Not Your School’s Reading List 14: More Stories for Young Girls

At Intellectual Takeout, we strive to offer not only commentary on current events but also tangible advice for engaging with our increasingly chaotic world. That’s why we’re proud to present this ongoing series of literature recommendations.

Previously, we’ve featured books for young girls, and we’re excited to publish a part two with 10 more selections. Whether you’re reading the more challenging books to a 6-year-old or handing all these tomes off to a 12-year-old, these texts are perfect for your daughter, granddaughter, young sister, cousin, or neighbor. Avid and reluctant readers alike will find fairy tales and adventures to capture their imagination.

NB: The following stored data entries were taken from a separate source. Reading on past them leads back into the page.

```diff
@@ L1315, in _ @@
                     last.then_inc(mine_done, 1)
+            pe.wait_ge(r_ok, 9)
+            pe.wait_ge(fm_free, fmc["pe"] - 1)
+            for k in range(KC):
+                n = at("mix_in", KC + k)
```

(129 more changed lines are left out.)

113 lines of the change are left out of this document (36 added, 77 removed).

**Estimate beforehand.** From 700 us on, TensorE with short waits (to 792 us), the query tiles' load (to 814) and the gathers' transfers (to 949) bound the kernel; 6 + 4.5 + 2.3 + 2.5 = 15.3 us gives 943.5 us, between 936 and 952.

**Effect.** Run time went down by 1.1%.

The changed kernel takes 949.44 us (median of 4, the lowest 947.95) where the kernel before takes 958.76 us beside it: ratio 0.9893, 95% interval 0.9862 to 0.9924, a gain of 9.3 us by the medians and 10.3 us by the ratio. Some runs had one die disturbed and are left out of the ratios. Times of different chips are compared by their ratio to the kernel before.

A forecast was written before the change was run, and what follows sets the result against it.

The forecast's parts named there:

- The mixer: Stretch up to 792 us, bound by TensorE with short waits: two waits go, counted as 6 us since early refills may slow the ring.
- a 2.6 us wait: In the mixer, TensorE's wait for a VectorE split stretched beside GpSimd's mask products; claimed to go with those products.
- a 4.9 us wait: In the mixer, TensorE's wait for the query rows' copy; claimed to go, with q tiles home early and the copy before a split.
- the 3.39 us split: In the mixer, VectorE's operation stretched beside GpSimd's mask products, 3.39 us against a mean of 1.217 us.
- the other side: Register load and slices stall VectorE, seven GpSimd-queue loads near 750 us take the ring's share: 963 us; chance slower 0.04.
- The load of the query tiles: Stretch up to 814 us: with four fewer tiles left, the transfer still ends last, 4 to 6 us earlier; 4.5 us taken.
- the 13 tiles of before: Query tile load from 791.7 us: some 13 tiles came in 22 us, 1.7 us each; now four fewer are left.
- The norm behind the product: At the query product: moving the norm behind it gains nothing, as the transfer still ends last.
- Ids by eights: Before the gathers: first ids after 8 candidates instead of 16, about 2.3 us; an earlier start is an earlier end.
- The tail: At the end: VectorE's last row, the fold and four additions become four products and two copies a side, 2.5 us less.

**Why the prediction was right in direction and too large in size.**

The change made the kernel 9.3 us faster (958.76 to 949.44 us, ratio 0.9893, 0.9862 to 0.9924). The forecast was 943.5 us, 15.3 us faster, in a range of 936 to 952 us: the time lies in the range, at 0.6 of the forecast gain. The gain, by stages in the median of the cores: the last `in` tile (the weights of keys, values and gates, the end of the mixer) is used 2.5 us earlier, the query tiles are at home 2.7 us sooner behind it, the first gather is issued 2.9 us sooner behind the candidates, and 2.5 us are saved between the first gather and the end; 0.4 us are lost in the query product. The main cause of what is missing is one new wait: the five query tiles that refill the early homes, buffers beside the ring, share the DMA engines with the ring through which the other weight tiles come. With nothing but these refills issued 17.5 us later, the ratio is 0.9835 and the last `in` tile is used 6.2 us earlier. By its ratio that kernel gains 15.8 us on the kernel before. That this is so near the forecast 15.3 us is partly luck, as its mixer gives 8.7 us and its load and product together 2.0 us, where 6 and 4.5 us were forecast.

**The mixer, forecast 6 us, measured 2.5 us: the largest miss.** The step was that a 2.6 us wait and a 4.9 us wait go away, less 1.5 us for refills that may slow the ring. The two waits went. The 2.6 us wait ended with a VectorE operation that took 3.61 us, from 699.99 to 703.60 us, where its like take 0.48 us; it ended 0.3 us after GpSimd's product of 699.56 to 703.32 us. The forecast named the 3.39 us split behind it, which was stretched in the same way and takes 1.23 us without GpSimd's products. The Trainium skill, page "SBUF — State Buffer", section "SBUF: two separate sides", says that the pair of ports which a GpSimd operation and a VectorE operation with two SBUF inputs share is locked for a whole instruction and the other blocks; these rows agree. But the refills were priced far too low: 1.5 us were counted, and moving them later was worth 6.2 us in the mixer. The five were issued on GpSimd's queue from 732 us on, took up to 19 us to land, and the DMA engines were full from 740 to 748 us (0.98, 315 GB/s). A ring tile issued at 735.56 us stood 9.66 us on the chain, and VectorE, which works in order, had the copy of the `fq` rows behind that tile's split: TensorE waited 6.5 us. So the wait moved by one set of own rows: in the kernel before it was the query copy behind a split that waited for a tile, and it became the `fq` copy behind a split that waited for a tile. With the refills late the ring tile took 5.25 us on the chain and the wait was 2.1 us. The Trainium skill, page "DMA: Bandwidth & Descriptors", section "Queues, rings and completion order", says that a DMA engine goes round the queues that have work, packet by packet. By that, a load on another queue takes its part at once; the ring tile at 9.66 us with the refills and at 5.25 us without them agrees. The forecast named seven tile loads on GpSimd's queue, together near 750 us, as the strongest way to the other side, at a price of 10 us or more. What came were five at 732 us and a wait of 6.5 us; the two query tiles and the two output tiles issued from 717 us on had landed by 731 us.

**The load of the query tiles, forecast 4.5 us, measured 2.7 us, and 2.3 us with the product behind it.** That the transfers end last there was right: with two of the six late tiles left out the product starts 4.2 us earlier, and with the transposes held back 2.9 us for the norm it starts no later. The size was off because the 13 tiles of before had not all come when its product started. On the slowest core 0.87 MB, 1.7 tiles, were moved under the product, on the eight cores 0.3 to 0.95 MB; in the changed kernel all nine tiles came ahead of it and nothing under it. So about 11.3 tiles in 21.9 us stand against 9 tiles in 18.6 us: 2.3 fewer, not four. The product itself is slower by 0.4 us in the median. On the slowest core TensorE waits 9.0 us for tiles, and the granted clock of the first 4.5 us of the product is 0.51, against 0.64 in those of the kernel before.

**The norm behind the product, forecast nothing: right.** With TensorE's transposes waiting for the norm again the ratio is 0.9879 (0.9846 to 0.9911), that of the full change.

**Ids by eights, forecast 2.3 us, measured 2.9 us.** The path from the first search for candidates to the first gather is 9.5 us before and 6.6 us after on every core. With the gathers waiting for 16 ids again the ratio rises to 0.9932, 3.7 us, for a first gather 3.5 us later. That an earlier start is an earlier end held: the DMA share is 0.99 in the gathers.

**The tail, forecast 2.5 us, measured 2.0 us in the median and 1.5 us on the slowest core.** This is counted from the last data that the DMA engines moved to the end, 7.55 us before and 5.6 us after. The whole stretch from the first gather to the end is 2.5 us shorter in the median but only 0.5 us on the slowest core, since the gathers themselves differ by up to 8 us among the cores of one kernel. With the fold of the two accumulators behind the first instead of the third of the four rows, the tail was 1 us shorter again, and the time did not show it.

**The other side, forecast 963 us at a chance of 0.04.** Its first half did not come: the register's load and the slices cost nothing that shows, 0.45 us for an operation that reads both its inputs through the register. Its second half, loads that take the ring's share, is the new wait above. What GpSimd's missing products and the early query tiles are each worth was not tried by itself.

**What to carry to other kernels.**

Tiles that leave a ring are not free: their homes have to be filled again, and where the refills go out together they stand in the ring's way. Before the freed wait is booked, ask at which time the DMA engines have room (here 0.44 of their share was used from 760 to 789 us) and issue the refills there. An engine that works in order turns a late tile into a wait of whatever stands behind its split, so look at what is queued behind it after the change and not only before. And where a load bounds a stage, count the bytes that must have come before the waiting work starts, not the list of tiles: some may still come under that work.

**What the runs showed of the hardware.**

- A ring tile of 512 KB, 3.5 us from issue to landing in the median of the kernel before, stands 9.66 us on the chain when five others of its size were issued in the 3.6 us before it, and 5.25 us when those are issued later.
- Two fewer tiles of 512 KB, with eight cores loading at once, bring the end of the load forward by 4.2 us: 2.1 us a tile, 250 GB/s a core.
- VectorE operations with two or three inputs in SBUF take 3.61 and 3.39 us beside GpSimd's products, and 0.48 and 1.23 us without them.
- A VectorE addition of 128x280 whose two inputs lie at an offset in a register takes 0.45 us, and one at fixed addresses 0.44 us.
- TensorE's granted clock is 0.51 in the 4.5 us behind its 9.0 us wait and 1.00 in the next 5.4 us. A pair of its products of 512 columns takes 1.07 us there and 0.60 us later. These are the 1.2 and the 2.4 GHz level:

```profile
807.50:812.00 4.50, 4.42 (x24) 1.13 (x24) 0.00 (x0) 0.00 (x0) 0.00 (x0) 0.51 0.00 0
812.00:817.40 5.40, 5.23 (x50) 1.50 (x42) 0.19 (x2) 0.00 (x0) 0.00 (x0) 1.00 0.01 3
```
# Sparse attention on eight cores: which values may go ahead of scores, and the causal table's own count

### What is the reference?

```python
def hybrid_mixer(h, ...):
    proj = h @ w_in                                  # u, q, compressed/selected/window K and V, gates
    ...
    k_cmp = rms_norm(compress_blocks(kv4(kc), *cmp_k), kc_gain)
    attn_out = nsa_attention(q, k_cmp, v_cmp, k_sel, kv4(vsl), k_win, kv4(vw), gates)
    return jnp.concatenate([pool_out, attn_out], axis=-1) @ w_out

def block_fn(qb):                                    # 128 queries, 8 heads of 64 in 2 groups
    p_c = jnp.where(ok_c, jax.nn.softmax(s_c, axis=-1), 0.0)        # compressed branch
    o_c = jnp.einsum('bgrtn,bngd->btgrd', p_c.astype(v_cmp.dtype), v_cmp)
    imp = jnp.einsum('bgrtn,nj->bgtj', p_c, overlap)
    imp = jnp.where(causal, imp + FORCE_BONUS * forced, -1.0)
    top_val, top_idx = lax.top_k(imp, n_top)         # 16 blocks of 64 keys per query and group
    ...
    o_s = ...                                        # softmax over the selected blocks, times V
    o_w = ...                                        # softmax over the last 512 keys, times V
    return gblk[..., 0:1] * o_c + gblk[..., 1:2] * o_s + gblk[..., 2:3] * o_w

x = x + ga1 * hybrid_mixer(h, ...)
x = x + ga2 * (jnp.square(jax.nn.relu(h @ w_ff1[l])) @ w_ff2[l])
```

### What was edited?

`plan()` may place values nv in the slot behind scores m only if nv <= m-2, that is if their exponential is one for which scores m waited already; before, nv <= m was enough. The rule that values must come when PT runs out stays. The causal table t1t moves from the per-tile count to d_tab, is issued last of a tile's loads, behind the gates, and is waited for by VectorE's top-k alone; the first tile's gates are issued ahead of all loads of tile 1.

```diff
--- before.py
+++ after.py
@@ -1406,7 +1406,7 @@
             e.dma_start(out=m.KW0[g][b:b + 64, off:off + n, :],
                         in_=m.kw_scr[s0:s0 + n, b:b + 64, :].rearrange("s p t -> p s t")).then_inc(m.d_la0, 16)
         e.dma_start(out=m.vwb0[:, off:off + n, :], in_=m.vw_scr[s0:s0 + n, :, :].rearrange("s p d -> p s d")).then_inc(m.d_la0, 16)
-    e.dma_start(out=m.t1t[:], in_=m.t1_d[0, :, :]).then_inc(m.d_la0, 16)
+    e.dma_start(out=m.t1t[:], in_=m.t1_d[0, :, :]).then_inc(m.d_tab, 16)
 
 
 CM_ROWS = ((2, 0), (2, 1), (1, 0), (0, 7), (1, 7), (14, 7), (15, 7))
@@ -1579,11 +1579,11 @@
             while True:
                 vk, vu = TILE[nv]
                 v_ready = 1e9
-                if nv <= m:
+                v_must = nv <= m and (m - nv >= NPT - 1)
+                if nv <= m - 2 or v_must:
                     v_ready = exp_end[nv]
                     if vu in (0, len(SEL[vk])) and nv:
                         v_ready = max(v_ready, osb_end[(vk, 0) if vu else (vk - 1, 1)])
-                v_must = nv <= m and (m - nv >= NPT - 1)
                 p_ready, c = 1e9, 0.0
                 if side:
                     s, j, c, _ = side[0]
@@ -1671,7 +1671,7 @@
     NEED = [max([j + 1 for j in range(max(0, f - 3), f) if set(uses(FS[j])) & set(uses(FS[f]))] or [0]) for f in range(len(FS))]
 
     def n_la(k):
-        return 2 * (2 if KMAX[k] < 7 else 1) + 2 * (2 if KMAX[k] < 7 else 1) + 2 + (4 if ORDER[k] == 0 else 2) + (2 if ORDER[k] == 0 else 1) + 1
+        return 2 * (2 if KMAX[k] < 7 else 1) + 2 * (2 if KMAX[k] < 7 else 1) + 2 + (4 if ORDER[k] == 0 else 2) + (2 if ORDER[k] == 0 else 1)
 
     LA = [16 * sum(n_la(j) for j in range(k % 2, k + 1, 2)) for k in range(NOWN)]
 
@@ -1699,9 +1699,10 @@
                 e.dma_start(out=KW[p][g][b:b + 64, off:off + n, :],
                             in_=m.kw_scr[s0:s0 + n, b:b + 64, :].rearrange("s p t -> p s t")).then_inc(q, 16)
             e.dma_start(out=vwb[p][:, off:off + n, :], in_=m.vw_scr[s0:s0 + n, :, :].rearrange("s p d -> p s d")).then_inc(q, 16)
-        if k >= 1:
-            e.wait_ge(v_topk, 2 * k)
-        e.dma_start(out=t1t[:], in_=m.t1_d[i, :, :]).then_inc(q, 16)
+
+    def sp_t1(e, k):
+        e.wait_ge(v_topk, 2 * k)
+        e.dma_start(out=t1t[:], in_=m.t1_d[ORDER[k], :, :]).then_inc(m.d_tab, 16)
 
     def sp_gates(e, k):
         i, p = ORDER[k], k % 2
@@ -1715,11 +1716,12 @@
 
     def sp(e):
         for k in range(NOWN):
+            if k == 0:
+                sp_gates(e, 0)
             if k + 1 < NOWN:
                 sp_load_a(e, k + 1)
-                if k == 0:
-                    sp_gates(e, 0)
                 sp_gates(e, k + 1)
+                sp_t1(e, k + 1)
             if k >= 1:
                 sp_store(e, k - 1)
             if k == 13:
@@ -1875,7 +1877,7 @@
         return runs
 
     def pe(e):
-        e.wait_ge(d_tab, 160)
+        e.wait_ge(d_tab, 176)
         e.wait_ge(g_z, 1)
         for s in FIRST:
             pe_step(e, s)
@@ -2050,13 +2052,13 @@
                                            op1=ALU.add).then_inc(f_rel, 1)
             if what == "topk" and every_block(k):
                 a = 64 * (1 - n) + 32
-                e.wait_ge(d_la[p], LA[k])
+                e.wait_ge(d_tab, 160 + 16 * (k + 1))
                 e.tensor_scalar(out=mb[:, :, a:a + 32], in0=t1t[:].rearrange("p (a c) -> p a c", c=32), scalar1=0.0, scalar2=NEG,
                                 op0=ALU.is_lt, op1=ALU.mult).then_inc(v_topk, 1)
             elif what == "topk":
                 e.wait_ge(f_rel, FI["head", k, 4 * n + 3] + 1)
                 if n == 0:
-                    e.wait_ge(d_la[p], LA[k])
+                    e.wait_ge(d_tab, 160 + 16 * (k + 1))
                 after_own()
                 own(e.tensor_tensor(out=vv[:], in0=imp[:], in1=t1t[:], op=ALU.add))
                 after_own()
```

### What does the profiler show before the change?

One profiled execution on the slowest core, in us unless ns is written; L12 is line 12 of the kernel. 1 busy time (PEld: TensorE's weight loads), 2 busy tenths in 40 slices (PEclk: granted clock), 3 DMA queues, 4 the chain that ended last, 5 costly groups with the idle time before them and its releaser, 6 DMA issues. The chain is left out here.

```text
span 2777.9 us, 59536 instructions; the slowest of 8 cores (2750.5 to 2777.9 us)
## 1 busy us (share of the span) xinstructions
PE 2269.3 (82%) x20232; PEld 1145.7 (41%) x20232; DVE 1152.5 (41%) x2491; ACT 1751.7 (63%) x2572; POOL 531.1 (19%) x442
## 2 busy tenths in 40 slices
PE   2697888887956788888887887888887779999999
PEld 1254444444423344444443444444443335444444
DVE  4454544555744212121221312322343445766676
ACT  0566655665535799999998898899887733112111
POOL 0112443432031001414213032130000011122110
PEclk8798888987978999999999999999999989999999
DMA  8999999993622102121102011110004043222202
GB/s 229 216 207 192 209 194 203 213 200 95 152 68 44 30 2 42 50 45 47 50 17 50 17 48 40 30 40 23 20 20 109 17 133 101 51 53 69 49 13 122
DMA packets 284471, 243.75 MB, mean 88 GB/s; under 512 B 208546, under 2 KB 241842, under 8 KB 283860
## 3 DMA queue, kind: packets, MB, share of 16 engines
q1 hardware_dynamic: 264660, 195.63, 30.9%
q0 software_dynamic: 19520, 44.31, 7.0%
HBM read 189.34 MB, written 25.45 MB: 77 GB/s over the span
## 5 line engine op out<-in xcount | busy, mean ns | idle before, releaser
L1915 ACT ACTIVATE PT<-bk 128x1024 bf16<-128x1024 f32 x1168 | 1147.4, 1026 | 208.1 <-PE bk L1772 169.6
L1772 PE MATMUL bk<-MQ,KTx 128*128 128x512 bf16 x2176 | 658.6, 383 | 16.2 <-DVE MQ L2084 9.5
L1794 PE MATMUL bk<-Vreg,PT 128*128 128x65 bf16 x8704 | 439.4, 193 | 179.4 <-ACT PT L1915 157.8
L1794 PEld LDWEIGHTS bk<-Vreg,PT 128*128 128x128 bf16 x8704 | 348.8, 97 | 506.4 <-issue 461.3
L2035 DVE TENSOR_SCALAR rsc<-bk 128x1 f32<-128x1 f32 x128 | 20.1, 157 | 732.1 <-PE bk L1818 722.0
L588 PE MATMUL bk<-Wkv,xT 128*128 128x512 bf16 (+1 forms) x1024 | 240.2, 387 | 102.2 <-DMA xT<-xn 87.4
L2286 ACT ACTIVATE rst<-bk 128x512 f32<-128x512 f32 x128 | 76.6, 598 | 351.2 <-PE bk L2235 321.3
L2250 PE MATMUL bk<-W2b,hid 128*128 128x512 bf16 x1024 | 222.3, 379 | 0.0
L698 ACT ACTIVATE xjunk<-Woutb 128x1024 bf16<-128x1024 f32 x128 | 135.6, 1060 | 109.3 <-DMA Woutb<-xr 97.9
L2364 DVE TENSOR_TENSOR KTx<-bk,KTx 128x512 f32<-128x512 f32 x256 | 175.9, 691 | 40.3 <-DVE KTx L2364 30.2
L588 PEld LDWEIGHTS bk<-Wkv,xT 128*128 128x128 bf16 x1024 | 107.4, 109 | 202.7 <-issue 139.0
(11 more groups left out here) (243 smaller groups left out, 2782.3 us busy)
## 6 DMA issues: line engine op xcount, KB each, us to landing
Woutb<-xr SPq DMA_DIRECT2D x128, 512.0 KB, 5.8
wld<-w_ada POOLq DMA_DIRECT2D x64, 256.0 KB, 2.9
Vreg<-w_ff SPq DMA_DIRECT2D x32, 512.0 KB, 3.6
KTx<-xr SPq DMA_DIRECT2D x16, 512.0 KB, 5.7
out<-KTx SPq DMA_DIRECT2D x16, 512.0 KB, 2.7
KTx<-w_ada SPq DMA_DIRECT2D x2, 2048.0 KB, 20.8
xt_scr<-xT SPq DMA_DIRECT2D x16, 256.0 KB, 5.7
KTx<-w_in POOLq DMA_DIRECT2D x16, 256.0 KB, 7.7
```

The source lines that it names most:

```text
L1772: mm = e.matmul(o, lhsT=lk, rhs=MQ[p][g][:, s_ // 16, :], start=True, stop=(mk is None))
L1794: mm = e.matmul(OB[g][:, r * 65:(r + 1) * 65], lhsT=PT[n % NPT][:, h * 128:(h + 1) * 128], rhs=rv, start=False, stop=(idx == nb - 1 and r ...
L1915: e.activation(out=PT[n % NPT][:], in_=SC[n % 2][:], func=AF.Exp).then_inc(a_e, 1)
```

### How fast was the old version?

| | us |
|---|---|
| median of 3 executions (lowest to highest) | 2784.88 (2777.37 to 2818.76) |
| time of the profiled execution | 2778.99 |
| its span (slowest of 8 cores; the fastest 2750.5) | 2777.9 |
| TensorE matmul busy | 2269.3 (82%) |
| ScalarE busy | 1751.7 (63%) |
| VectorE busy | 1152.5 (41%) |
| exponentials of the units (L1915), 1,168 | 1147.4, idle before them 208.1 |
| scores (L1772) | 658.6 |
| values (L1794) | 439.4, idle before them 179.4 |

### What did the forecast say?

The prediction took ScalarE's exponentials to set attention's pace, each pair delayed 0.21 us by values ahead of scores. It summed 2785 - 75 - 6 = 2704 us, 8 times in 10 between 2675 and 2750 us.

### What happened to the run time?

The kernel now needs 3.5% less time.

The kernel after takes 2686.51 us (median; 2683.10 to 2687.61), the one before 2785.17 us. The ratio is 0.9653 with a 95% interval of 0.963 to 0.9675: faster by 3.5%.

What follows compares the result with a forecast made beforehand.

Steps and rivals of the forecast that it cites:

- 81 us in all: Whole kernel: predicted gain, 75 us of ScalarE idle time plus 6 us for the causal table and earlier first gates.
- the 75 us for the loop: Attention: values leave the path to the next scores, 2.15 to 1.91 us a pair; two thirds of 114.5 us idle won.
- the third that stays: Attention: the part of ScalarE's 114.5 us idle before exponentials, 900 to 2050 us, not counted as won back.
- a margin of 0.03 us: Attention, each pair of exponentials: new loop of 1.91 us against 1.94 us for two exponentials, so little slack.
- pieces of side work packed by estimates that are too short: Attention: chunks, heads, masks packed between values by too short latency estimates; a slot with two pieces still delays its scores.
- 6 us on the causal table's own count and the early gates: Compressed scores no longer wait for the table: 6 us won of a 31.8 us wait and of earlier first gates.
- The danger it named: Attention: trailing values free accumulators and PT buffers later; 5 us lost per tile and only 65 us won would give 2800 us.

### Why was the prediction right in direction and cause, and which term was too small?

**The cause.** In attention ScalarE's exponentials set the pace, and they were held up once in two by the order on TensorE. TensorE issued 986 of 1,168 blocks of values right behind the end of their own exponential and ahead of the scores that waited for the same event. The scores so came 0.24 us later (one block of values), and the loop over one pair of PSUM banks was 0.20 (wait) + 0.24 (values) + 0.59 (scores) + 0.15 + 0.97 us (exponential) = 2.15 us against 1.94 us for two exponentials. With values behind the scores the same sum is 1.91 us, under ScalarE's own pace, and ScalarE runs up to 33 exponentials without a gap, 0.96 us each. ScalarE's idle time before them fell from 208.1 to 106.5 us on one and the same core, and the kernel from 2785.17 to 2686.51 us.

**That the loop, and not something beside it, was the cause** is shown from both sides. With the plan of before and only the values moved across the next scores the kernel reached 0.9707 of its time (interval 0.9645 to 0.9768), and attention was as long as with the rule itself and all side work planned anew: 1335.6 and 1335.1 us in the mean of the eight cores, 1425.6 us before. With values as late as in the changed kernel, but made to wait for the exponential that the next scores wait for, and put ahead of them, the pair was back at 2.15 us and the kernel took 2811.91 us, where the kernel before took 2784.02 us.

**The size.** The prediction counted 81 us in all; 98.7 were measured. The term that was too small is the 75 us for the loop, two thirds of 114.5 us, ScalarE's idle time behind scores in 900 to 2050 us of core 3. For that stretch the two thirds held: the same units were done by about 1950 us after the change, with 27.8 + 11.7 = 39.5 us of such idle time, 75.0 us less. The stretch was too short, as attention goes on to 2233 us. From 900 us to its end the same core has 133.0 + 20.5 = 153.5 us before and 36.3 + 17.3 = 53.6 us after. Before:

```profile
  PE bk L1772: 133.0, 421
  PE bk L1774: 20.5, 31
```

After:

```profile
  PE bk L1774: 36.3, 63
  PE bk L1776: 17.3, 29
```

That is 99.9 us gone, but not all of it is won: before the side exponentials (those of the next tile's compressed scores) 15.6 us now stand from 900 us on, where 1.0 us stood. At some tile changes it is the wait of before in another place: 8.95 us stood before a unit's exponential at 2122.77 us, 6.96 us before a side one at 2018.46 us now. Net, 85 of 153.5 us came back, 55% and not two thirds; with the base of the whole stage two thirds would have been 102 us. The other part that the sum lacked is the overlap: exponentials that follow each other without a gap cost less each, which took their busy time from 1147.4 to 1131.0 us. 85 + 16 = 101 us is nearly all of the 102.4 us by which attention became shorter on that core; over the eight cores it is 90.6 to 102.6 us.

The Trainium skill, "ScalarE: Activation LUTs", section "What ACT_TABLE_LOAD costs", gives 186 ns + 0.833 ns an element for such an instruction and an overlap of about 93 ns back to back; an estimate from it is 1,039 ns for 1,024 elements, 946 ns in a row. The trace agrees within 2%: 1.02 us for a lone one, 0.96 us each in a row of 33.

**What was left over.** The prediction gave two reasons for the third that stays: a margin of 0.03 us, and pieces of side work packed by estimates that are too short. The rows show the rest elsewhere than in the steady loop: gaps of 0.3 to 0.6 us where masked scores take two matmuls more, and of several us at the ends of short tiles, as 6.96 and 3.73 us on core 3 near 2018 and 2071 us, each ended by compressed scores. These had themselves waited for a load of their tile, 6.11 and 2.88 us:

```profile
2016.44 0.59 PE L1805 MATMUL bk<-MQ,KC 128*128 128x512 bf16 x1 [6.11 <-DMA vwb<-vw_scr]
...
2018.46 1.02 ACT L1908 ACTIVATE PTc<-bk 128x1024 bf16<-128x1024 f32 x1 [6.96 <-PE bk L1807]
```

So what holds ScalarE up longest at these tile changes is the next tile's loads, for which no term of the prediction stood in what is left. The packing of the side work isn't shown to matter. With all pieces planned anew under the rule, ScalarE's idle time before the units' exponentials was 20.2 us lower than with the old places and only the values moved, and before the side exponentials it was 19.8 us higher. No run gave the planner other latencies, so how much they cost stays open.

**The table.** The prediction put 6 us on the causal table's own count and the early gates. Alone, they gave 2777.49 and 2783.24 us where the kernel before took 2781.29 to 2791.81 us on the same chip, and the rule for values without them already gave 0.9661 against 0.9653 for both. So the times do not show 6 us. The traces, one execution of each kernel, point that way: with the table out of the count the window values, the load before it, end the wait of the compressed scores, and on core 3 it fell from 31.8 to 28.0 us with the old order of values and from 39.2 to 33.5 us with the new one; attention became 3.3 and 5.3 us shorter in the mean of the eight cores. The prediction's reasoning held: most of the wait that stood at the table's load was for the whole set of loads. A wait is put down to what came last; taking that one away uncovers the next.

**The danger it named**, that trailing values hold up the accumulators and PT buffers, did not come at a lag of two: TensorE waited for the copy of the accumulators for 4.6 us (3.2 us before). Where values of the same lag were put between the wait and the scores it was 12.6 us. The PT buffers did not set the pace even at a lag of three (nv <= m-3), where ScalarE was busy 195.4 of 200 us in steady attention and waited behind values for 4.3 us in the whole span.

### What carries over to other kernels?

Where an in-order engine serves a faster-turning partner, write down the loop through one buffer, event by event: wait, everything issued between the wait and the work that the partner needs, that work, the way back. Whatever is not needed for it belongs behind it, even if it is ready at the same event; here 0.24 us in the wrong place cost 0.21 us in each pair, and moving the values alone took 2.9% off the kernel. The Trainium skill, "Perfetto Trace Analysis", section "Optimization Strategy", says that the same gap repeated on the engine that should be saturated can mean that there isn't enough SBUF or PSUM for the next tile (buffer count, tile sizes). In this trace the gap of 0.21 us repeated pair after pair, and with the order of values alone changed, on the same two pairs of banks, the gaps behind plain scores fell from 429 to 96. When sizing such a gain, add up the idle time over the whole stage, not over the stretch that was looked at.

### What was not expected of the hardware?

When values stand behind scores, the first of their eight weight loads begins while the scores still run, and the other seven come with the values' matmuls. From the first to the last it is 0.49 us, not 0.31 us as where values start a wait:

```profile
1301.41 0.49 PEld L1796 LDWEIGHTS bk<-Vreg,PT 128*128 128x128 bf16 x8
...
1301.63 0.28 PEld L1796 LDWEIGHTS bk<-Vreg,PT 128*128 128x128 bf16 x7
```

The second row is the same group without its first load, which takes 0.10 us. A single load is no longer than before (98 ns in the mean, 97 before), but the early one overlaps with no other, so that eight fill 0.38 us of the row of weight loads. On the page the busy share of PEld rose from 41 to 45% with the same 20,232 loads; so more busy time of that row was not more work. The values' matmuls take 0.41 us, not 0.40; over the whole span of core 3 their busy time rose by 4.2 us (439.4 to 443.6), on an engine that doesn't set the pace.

Read the previous list here.

1. Hans Christian Andersen. The Wild Swans. 1838.

“[This fairy tale] tells the beautiful and soulful story of a young girl and her journey to find her lost brothers. Upon discovering that they have been transformed into swans, she sets off on a difficult journey, enduring many hardships on her quest to return them to their human form.”

2. Christoph von Schmid. The White Dove. 1841.

“Filled with the intrigue of knights and nobles, thieves and robbers, this is a story of friendship and sacrifice. A little girl agrees to give up her precious white dove to prove her friendship, and lives are miraculously saved.”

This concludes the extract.